Data scientists often need to count things. For example, we might want to count the numbers of edible and poisonous mushrooms in the clean_instances list we created earlier.

In [82]:
edible_count = 0
for instance in clean_instances:
    if instance[0] == 'e':
        edible_count += 1  # this is shorthand for edible_count = edible_count + 1

print('There are', edible_count, 'edible mushrooms among the', 
      len(clean_instances), 'clean instances')
There are 3488 edible mushrooms among the 5644 clean instances

More generally, we often want to count the number of occurrences (frequencies) of each possible value for an attribute.

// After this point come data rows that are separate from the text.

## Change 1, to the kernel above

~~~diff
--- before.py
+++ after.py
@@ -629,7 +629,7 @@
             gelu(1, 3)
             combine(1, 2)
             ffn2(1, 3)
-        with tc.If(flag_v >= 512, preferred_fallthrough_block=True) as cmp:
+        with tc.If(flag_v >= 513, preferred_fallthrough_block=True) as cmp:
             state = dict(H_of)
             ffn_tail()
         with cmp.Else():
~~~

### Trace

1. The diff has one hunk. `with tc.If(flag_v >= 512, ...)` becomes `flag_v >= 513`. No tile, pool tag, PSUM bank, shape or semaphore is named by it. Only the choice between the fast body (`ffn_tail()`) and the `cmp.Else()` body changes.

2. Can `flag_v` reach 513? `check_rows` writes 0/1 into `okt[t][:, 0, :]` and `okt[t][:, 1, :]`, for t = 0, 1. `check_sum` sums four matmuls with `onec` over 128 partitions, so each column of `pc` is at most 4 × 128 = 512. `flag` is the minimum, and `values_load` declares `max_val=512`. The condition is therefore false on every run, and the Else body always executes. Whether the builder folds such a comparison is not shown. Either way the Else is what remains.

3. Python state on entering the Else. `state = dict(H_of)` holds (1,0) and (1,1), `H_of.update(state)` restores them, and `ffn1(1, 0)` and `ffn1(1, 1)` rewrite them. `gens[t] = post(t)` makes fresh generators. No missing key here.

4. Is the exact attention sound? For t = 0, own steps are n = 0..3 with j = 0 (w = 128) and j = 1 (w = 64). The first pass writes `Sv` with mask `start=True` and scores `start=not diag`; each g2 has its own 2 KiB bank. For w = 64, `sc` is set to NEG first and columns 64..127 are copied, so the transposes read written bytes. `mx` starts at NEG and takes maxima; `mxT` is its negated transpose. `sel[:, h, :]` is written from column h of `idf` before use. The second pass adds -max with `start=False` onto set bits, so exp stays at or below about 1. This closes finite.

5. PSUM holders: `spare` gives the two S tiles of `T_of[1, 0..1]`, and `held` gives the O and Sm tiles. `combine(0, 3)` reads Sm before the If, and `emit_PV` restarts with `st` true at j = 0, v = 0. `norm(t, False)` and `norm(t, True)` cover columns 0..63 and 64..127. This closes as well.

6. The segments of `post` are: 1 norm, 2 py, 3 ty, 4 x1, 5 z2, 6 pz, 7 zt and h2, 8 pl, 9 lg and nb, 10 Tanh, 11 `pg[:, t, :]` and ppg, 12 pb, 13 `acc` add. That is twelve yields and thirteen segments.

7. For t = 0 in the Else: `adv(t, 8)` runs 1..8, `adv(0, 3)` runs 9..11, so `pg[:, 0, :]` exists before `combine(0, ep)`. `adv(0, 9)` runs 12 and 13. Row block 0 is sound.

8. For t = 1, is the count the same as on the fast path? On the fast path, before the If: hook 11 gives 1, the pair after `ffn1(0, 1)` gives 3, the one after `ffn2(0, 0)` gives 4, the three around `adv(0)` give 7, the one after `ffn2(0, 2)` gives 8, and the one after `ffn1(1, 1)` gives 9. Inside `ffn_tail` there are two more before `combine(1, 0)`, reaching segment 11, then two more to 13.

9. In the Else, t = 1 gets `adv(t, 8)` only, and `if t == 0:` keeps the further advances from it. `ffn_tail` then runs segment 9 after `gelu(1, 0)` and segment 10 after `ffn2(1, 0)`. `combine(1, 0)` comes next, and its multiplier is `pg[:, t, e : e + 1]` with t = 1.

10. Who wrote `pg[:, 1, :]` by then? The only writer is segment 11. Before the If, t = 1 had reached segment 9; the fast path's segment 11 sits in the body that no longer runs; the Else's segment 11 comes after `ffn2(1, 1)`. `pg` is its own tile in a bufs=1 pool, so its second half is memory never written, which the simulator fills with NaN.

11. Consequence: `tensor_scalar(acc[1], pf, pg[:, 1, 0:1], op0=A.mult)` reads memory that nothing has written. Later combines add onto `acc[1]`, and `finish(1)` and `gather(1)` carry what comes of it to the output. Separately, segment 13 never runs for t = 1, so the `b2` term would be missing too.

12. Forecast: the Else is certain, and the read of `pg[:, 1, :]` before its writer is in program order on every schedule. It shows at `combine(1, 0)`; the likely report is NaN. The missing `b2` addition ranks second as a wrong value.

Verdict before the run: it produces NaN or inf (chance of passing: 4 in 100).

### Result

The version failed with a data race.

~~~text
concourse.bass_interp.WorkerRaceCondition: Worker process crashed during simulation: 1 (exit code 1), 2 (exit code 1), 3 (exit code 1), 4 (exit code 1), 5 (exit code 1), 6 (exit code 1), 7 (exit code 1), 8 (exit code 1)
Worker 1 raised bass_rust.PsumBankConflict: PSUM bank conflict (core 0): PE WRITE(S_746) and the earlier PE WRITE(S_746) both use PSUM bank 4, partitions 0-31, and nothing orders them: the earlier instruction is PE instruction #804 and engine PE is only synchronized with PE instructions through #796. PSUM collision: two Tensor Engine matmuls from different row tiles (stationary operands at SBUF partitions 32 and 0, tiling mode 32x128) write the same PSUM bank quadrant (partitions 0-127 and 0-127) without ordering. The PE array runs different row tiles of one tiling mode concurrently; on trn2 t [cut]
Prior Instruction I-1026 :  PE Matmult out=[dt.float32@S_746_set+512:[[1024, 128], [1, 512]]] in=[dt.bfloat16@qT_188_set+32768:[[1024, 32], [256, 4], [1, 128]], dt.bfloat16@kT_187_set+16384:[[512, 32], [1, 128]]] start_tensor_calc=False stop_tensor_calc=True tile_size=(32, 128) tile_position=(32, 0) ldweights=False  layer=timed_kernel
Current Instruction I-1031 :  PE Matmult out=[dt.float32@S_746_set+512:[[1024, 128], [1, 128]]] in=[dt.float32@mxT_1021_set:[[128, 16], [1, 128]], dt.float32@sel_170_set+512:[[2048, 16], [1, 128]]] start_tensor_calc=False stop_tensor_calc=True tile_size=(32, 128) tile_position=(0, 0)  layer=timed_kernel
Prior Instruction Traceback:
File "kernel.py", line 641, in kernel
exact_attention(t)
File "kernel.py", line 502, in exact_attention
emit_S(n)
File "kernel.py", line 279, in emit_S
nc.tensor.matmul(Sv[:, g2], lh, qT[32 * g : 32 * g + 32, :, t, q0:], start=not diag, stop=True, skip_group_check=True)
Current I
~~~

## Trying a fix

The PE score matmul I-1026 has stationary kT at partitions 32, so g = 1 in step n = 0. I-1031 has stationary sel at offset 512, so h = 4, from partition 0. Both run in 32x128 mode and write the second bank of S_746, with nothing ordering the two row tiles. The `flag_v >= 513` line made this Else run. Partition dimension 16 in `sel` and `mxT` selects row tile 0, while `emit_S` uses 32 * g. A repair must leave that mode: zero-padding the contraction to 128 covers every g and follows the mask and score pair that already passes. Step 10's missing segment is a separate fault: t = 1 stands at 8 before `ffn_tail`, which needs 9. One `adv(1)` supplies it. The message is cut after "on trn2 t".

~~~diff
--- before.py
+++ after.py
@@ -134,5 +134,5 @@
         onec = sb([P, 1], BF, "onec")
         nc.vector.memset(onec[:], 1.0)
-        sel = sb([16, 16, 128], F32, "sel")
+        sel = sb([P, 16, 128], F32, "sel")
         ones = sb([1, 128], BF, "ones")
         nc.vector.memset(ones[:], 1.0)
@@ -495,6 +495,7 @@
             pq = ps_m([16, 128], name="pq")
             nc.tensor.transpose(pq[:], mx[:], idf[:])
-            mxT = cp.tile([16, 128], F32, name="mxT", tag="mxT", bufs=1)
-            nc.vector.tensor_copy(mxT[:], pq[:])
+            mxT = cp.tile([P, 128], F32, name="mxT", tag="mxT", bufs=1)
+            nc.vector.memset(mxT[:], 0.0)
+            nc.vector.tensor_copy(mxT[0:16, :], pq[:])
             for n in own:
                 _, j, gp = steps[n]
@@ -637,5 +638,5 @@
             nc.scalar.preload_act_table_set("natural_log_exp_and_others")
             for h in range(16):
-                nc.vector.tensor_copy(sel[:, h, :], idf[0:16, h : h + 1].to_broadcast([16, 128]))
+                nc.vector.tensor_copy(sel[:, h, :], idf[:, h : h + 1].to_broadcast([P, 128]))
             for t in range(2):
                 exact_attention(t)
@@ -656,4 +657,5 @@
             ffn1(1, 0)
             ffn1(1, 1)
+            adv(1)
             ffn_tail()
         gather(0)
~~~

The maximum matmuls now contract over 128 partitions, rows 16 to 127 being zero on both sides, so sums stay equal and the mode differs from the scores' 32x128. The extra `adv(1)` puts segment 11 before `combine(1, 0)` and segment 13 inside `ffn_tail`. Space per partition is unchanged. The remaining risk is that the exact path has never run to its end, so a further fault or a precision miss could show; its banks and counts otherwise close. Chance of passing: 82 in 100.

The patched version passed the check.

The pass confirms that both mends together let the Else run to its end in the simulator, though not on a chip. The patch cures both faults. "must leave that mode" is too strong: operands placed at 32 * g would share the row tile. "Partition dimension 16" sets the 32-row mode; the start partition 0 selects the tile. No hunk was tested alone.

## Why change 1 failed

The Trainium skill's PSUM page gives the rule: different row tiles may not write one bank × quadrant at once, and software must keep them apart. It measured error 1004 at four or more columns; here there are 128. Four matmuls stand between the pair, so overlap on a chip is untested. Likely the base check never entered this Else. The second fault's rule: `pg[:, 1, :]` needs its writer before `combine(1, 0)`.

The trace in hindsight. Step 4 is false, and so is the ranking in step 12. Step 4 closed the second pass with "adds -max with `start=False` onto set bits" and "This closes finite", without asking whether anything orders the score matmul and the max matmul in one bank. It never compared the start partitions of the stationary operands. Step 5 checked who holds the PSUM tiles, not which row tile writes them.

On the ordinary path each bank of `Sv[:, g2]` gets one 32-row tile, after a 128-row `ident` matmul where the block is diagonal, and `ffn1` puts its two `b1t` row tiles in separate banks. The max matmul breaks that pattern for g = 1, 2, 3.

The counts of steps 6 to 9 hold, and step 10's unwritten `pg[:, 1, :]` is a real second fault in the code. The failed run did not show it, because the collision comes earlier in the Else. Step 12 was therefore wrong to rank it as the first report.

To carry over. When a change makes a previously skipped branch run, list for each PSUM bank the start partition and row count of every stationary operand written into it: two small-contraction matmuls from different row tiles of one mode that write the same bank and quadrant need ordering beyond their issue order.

One way to do so is to create a dictionary where each dictionary key is an attribute value and each dictionary value is the count of instances with that attribute value.

Using an ordinary dictionary, we must be careful to create a new dictionary entry the first time we see a new attribute value (that is not already contained in the dictionary).

In [83]:
cap_state_value_counts = {}
for instance in clean_instances:
    cap_state_value = instance[1]  # cap-state is the 2nd attribute
    if cap_state_value not in cap_state_value_counts:
        # first occurrence, must explicitly initialize counter for this cap_state_value
        cap_state_value_counts[cap_state_value] = 0
    cap_state_value_counts[cap_state_value] += 1

print('Counts for each value of cap-state:')
for value in cap_state_value_counts:
    print(value, ':', cap_state_value_counts[value])
Counts for each value of cap-state:
c : 4
b : 300
f : 2432
k : 36
s : 32
x : 2840

The Python collections module provides a number of high performance container datatypes. A frequently useful datatype is a Counter, a specialized dictionary in which each key is a unique element found in a list or some other container, and each value is the number of occurrences of that element in the source container. The default value for each newly created key is zero.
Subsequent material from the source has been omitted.